Mayor Hopes New Laws Reduce Local Gun Crimes | News, Sports, Jobs

Emily Parkin

Gov. Kathy Hochul signs a package of bills Monday to strengthen gun laws in New York. The state hopes to lessen gun violence and gun-related deaths.
AP photo

The city of Jamestown is currently in the midst of its longest stretch without a gun crime or gun-related arrest this year.

The city’s streak through Monday’s City Council meeting had lasted four days.

Other cities weren’t as lucky. From Friday through Sunday, shootings across the country included house parties, a graduation party, a girl killed at a sleepover in Detroit, a night club shooting in Tennessee and a hospital in Goldsboro, North Carolina.

Sundquist traveled to Albany on Monday to watch Gov. Kathy Hochul sign New York’s latest package of gun violence prevention legislation before speaking about the issue to City Council members.

“As you all know there is a huge issue in almost every urban area with gun violence and we are certainly not immune to that,” Sundquist said. “One of the things I was asking the police chief the other day is, we have a board down in the police department with the number of days we’ve gone without a gun incident, whether it’s the confiscation of a gun or some type of gun-related incident. Most days the chief, correct me if I’m right or wrong, it hovers around one or two. We’ll have gone one or two days without an incident. We’re at four now, so a weekend. And I want to remind folks that this weekend across the United States there were countless numbers of gun violence incidents — 15 people dead, 60 people wounded in various incidents across the nation. It’s here. It is in the city of Jamestown and something we need to address.”

Mayor Eddie Sundquist speaks during Monday’s City Council meeting about the state’s newly signed gun legislation as Councilman Tony Dolce, R-Ward 2 and council president, looks on.
P-J photo by John Whittaker

Legislation passed last week and signed into law Monday by Hochul includes:

¯ S.9458/A.10503 requiring individuals to obtain a license prior to purchasing a semiautomatic rifle. Under preexisting New York state law, individuals must be 21 years or older to acquire a gun license.

¯ S.9407-B/A.10497 making it illegal to purchase and sell body vests for anyone who is not engaged in an eligible profession. Eligible professions include law enforcement officers and other professions, which will be designated by the Department of State in consultation with other agencies. It also requires that all body vest sales are completed in-person.

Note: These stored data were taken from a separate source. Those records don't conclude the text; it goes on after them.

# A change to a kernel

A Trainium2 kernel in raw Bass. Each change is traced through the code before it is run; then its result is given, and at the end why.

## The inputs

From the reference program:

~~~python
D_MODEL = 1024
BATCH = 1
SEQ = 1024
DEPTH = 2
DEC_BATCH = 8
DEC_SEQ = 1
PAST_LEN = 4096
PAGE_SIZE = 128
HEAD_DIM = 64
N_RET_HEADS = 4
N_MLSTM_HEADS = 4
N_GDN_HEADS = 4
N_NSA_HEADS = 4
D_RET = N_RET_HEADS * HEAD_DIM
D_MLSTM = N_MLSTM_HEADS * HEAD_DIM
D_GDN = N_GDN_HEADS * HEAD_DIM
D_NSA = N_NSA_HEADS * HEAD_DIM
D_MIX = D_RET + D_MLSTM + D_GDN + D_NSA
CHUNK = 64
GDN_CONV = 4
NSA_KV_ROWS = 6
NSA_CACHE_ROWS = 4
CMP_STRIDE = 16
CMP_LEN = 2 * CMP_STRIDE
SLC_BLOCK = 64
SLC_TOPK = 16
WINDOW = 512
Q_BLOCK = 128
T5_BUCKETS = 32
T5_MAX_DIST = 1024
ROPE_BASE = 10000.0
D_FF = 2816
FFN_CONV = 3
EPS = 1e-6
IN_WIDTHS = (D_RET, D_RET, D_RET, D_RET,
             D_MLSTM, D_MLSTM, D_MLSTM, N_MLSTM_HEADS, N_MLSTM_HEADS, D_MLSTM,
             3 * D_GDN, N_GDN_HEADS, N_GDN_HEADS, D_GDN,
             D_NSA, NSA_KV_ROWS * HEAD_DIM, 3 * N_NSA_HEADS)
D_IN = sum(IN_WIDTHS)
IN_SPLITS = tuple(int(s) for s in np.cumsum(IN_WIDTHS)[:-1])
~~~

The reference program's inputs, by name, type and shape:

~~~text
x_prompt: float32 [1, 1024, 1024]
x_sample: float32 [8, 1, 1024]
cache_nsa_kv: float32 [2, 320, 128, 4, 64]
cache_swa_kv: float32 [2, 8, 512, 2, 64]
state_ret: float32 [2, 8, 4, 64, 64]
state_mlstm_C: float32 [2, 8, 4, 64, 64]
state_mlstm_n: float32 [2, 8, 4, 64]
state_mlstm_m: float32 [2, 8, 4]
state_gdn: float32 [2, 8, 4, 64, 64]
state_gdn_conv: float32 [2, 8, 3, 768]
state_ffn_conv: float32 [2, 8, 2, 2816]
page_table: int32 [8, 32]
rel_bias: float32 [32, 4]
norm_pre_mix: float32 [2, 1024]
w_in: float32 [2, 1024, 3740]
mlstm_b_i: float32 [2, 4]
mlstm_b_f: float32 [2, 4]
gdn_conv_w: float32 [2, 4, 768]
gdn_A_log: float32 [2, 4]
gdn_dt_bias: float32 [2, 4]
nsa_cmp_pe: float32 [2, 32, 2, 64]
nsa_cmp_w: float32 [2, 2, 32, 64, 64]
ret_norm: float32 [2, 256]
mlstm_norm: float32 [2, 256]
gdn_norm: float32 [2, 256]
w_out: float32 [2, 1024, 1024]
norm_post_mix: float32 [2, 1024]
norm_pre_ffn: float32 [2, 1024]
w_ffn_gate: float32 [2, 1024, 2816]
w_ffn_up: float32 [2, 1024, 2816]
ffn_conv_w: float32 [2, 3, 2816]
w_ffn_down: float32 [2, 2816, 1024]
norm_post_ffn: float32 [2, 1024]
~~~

¯ S.9113-A/A.10502 expanding who may file an Extreme Risk Protection Order (ERPO) petition to include health care practitioners who have examined an individual within the last six months and amending the firearm licensing statute to ensure that mental health practitioners’ reports on potentially harmful individuals are considered closely when determining whether to issue a firearm license.

¯ S.4116-A/A.7926-A requiring the Division of Criminal Justice Services to certify or decline to certify that microstamping-enabled pistols are technologically viable and if certified as viable, to establish programs and processes for the implementation of such technology; and establishes the crime of the unlawful sale of a non-microstamping-enabled firearm.

¯ S.9456/A.10504 expanding the definition of a “firearm” to include any weapon not defined in the Penal Law that is designed or may readily be converted to expel a projectile by action of an explosive. This is intended to capture firearms that have been modified to be shot from an arm brace, which are evading our current definitions of firearms and rifles.

¯ S.9229-A/A.10428-A eliminating the grandfathering of large capacity ammunition feeding devices that were lawfully possessed prior to the enactment of the Safe Act or manufactured prior to 1994.

¯ S.89-B/A.6716-A creating the crimes of making a threat of mass harm and aggravated making a threat of mass harm.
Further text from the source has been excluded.